Aligning Systems for Health: Health Care + Public Health + Social Services, supported by the Robert Wood Johnson Foundation, is pleased to announce the recipients of more than $2.4 million in research awards.
The Georgia Health Policy Center leads Aligning Systems for Health, which focuses on learning about effective ways to align health care, public health, and social services to better meet the goals and needs of the people and communities they serve.
The center is responsible for coordinating these seven research awards and integrating the learnings with the other components of the project. Over the next two years, Aligning Systems for Health is pleased to work with its new research partners at the Public Health Institute; Texas Health Institute; Trenton Health Team; University of Louisville; University of South Carolina, Columbia; University of Washington, Seattle; and West Side United (in partnership with Rush Medical Center).
“The goal of this research is to explore, test, and refine the Cross-Sector Alignment Theory of Change in diverse contexts,” says Karen Minyard, Ph.D., principal investigator of Aligning Systems for Health. “Ultimately, what we learn with our research partners across the country, will help strengthen the evidence base to support on-the-ground efforts by better understanding the conditions that foster successful cross-sector alignment, and ultimately, improve better health outcomes for all.”

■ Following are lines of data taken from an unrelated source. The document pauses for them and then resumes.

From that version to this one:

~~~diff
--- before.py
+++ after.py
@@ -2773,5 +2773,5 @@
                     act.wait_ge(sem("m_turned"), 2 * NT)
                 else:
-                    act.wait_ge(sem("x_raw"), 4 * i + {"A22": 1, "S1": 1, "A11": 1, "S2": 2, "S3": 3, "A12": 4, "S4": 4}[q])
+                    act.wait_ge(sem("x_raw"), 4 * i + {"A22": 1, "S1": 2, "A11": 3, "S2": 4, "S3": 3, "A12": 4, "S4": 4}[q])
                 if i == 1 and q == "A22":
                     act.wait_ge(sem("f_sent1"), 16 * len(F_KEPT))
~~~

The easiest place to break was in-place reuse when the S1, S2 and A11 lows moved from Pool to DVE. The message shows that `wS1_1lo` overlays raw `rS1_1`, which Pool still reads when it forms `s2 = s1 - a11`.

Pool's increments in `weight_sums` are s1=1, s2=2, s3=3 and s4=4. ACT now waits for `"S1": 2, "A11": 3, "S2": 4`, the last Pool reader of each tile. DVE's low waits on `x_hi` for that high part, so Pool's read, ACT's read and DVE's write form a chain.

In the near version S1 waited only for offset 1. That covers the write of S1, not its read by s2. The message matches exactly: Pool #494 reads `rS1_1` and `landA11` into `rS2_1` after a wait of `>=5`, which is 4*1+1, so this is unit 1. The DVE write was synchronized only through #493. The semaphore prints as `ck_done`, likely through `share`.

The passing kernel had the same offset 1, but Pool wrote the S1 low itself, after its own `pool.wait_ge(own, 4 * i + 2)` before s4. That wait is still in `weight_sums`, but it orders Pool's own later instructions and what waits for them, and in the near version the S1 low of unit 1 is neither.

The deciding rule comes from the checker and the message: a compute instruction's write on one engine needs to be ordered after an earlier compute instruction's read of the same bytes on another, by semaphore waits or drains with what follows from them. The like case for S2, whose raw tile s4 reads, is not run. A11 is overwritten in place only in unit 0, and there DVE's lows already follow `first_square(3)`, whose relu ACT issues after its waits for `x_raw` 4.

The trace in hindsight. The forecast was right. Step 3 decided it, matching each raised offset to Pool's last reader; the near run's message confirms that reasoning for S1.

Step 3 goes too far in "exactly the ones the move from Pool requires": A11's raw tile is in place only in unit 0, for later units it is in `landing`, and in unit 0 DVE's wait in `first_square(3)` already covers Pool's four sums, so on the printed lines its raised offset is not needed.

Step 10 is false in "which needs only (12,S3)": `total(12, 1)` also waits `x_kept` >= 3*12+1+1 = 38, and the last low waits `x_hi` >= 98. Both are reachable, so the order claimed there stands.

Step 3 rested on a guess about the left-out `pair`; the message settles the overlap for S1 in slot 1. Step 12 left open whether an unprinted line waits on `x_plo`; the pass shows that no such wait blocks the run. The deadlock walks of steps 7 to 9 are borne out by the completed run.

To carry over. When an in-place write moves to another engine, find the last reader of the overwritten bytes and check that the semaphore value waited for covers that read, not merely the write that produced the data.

Successfully addressing the complex challenges that affect community health — such as COVID-19, maternal and infant mortality, food and housing insecurity, and the opioid epidemic —requires health care, public health, and social services to work together. But cross-sector alignment is more than collaborative planning or a single joint project. It requires fundamentally new ways of thinking and working together across sectors to build healthier and more equitable communities.
“We see that health care, public health and social service organizations all have important, interdependent roles to meet the physical, social, and emotional needs of the people and communities they serve,” says Hilary Heishman, senior program officer at RWJF. “However, there is no playbook on how to do this. We are excited to be working with GHPC and these new research grantees in order to gain a better understanding of how best to make cross-sector alignment work and endure.”
These seven awards are in addition to a portfolio of rapid-cycle research and evaluation awards grants, totaling $412,828, that Aligning Systems for Health made in the fall of 2019.